Cross-Scale Integration

Traditionally, skip connections or hypercolumns concatenate shallow and deep features. With the rise of multi-scale fusion architectures like FPN, more efficient fusion modules have been proposed:

  • SFAM: strengthens channel attention based on the SE module.
  • ASFF (Adaptive Spatial Feature Fusion): determines fusion weights of different scales through point-wise softmax.
  • BiFPN: proposes multi-input weighted residual connections, achieving learned fusion across scales, balancing accuracy and efficiency well.

Activation Function Evolution

A good activation function enables more stable gradient propagation without additional burden:

  • ReLU solved the gradient vanishing problem of early sigmoid/tanh.
  • LReLU / PReLU addressed the zero-gradient issue in negative ranges.
  • ReLU6 / hard-Swish were tailored for quantized networks.
  • SELU supports self-normalization.
  • Swish / Mish are smooth, differentiable functions improving convergence and accuracy in deep networks.

Though these activation functions are micro-designs, they often accumulate significant performance gains in large networks.

NMS Post-processing

Non-maximum suppression (NMS) filters redundant predicted boxes and is the final step in object detection:

  • Traditional NMS keeps the best box based on IoU and confidence score ranking but cannot handle confidence degradation in occluded objects well.
  • Soft-NMS attempts to reduce the overly harsh suppression by penalizing scores instead of outright removal.
  • DIoU-NMS incorporates center distance information, making the selection more geometrically intuitive.

However, with the rise of anchor-free architectures, some models (e.g., FCOS) have removed NMS entirely, relying on loss design or post-processing conditions to finalize predictions.

Solving the Problem

Now, we finally get to look at YOLOv4 itself.

With the introduction of all the above methods, it is clear the authors aimed to find an architecture that is both fast and effective.

Architecture Choice

When designing the Backbone, the authors started from the core concept that "classification models ≠ detection models," re-evaluating various architectures’ performance across different tasks.

They found that although CSPResNeXt50 performs excellently on ImageNet, CSPDarknet53 outperforms it on the MS COCO detection task.

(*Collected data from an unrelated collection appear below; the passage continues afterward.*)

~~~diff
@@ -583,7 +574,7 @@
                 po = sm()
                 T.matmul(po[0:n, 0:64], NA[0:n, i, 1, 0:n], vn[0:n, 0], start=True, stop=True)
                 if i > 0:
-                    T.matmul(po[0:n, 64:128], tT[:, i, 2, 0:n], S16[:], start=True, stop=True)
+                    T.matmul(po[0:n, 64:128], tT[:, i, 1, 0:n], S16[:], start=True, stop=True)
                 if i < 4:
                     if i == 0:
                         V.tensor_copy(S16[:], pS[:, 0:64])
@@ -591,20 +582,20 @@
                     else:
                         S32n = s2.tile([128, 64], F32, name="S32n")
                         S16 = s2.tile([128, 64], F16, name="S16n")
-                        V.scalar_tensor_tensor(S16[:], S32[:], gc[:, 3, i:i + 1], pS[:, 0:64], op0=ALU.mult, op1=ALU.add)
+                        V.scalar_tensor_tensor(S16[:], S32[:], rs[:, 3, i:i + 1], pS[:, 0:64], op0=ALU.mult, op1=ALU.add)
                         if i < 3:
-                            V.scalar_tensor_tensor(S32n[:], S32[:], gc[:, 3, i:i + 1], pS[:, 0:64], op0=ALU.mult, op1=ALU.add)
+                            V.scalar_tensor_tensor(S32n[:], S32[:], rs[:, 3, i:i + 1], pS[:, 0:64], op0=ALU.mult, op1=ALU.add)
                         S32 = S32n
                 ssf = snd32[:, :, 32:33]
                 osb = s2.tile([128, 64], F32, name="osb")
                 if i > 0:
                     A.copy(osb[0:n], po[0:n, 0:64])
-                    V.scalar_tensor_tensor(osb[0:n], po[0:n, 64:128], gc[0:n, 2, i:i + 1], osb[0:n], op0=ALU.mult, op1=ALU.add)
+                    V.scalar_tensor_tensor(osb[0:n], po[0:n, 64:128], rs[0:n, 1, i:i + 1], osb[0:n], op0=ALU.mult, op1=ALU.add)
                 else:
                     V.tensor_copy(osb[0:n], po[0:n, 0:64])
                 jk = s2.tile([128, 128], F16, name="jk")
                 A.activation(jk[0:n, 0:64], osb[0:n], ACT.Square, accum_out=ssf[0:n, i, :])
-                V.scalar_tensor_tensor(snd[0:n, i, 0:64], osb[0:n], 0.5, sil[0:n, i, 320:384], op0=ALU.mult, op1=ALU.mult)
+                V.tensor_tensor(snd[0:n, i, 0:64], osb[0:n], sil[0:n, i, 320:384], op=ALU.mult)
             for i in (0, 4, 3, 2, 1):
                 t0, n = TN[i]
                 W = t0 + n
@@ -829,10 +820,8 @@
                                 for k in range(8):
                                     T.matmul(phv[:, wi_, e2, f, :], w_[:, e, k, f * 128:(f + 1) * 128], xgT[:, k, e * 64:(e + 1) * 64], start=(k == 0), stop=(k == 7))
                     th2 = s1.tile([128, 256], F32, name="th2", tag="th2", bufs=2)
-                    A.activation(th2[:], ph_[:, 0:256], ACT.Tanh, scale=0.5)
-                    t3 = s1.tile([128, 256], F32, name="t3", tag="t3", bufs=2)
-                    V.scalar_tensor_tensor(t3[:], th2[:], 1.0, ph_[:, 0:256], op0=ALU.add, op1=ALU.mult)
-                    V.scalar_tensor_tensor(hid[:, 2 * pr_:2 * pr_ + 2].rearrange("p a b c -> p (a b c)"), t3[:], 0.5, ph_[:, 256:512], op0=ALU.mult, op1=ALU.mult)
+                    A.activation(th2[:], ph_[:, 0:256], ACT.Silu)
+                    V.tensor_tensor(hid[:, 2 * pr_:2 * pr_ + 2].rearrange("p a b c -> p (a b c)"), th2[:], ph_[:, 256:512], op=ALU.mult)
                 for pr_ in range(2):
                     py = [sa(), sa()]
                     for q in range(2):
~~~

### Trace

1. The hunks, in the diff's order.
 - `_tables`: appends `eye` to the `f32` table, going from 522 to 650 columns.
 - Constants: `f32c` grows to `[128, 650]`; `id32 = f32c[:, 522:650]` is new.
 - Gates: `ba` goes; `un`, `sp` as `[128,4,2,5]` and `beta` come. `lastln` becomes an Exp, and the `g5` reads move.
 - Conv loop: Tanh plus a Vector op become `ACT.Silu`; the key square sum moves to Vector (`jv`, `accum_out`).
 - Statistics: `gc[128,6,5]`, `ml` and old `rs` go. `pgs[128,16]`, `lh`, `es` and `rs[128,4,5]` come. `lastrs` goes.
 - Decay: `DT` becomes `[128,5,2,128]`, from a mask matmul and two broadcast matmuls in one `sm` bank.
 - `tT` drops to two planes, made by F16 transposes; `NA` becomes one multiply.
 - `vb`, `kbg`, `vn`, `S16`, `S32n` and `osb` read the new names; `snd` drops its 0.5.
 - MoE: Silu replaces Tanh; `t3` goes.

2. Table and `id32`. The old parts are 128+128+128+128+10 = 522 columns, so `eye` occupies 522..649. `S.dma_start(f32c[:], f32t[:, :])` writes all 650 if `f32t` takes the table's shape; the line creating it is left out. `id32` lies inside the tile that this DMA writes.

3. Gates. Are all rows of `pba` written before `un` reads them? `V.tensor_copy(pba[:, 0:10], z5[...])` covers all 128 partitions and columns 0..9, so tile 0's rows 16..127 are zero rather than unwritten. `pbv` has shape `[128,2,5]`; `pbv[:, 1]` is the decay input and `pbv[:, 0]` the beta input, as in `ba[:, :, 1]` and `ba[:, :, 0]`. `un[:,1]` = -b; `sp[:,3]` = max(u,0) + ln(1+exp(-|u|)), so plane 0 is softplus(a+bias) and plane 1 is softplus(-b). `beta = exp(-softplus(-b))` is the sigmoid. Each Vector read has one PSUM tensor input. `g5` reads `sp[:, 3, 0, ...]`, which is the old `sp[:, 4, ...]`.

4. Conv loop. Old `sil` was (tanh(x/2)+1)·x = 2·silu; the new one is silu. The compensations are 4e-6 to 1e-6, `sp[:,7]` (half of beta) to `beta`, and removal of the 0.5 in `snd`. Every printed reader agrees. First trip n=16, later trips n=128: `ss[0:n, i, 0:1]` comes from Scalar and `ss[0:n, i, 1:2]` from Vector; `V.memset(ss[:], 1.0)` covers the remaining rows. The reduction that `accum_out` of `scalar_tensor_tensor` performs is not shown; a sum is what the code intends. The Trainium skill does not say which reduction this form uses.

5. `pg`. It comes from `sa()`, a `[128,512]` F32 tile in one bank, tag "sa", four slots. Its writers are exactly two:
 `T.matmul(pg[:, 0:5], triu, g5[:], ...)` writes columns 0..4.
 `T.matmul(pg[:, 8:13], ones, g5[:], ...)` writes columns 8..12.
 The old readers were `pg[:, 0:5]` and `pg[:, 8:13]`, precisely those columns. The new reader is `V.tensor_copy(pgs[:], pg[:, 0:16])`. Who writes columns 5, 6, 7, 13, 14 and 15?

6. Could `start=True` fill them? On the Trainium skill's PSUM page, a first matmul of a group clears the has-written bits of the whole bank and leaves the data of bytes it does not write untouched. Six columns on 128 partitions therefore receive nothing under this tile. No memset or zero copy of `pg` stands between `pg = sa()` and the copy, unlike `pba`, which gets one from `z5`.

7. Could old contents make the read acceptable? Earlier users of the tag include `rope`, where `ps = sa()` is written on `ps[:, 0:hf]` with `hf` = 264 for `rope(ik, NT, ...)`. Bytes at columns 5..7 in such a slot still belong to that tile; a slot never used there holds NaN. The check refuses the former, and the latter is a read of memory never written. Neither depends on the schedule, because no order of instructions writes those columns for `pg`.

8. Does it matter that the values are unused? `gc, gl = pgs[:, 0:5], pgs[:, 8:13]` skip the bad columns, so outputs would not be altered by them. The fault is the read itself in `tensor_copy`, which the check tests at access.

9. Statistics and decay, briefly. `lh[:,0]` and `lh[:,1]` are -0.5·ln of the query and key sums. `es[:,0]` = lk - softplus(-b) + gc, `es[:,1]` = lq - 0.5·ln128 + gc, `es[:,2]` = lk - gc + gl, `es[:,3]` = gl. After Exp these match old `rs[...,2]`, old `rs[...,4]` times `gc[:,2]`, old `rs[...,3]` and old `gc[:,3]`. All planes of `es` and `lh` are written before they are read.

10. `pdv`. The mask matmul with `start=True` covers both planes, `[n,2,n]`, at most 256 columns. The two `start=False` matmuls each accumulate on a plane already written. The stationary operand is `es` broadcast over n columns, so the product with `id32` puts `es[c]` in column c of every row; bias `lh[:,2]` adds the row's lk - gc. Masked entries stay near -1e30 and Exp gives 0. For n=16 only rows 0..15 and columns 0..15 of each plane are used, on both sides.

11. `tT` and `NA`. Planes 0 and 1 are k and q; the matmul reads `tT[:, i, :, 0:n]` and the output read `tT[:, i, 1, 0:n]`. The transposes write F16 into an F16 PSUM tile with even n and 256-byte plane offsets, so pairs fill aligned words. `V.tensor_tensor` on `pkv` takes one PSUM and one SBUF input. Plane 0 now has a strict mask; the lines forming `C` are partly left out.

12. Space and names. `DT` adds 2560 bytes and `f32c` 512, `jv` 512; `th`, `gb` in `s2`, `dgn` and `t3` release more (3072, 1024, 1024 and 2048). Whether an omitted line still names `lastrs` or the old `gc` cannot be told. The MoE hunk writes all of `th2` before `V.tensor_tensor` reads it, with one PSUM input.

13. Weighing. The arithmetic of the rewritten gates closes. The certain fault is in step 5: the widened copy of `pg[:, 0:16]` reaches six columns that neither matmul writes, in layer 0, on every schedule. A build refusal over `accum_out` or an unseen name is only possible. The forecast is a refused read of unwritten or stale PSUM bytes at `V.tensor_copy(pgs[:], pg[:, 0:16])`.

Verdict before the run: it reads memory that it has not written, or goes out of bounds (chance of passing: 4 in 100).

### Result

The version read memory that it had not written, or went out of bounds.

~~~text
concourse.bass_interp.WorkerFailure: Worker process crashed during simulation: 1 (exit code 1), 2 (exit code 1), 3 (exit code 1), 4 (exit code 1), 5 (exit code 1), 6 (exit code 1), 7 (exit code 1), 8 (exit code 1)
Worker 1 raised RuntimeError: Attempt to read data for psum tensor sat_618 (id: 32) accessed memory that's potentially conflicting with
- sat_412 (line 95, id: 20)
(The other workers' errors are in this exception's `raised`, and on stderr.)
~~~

This is because detection tasks demand more rigor than classification:

  • Higher input resolution: To recognize small objects.
  • Deeper layers and larger receptive fields: To cover broader contextual relationships.
  • More parameter capacity: To handle multi-object, multi-scale scenarios simultaneously.

For example, CSPResNeXt50 has only 16 layers of 3×3 convolutions with a receptive field of 425×425; CSPDarknet53 has 29 layers and a receptive field of 725×725, combined with a larger parameter count (27.6M), making it better suited for complex detection scenes.

arch-choose

Therefore, YOLOv4 selects CSPDarknet53 as the backbone, enhances the receptive field with an SPP module, aggregates multi-level features through PANet, and finally connects to the YOLOv3 Head to complete predictions.

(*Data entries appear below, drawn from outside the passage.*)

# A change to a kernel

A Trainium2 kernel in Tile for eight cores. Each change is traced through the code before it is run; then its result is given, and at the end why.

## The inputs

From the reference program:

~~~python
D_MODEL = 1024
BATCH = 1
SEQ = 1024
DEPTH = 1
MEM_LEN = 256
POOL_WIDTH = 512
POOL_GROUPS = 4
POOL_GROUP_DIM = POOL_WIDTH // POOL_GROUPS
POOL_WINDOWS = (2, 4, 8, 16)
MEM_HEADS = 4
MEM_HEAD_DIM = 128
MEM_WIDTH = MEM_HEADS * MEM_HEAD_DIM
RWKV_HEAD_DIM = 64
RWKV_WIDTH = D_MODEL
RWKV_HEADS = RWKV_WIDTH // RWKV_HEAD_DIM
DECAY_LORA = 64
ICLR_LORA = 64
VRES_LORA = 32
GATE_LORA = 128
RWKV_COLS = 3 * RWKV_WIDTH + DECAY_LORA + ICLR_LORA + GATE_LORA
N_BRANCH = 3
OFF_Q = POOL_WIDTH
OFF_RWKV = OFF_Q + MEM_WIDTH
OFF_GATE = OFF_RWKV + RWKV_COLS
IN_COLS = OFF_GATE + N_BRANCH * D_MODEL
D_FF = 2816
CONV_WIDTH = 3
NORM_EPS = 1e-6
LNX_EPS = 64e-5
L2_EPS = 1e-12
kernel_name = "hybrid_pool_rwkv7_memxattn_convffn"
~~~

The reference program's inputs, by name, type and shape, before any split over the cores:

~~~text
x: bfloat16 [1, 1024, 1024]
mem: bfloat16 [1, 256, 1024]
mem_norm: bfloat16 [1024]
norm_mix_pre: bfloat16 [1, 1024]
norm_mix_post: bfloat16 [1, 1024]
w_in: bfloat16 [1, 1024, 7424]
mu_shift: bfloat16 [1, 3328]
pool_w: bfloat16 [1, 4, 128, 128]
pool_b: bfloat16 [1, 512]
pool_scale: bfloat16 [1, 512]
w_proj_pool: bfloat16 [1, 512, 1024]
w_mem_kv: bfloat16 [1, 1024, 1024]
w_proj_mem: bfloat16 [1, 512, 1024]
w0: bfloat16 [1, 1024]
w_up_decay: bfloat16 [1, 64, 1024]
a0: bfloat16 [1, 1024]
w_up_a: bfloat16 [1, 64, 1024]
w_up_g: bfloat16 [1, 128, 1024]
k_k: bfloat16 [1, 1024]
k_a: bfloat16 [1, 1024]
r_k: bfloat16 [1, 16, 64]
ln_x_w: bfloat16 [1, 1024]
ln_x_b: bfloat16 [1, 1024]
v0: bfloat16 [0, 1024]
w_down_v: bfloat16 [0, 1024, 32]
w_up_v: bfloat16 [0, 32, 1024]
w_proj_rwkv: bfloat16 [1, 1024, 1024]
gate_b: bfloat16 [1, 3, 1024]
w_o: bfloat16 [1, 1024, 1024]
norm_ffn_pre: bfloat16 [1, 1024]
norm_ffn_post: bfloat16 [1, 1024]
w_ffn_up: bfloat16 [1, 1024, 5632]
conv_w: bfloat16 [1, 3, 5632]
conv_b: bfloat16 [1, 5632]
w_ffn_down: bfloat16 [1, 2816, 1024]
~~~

The core configuration of this architecture is:

  • Backbone: CSPDarknet53
  • Neck: SPP + PANet
  • Head: YOLOv3 (anchor-based)

Training Strategy Choice

YOLOv4’s training strategy builds on two classic concepts:

  • Bag of Freebies (BoF): Adds training cost without inference overhead
  • Bag of Specials (BoS): Slightly increases inference cost but significantly boosts accuracy

In training, YOLOv4 discards activations hard to converge on (e.g., PReLU, SELU) and quantization-tailored ReLU6, opting instead for a balanced-effect Mish activation; for normalization, it replaces SyncBN, which requires multi-GPU, with a design better suited for single-GPU training called Cross mini-Batch Normalization (CmBN).

cmbn

In deep learning, Batch Normalization (BN) is a critical technique for stable training.

However, BN implicitly assumes each mini-batch is large enough to obtain representative mean and variance statistics. When model size grows, GPU memory limits, or single-GPU setups are used, mini-batch sizes often become small, drastically reducing BN’s effectiveness and causing unstable convergence.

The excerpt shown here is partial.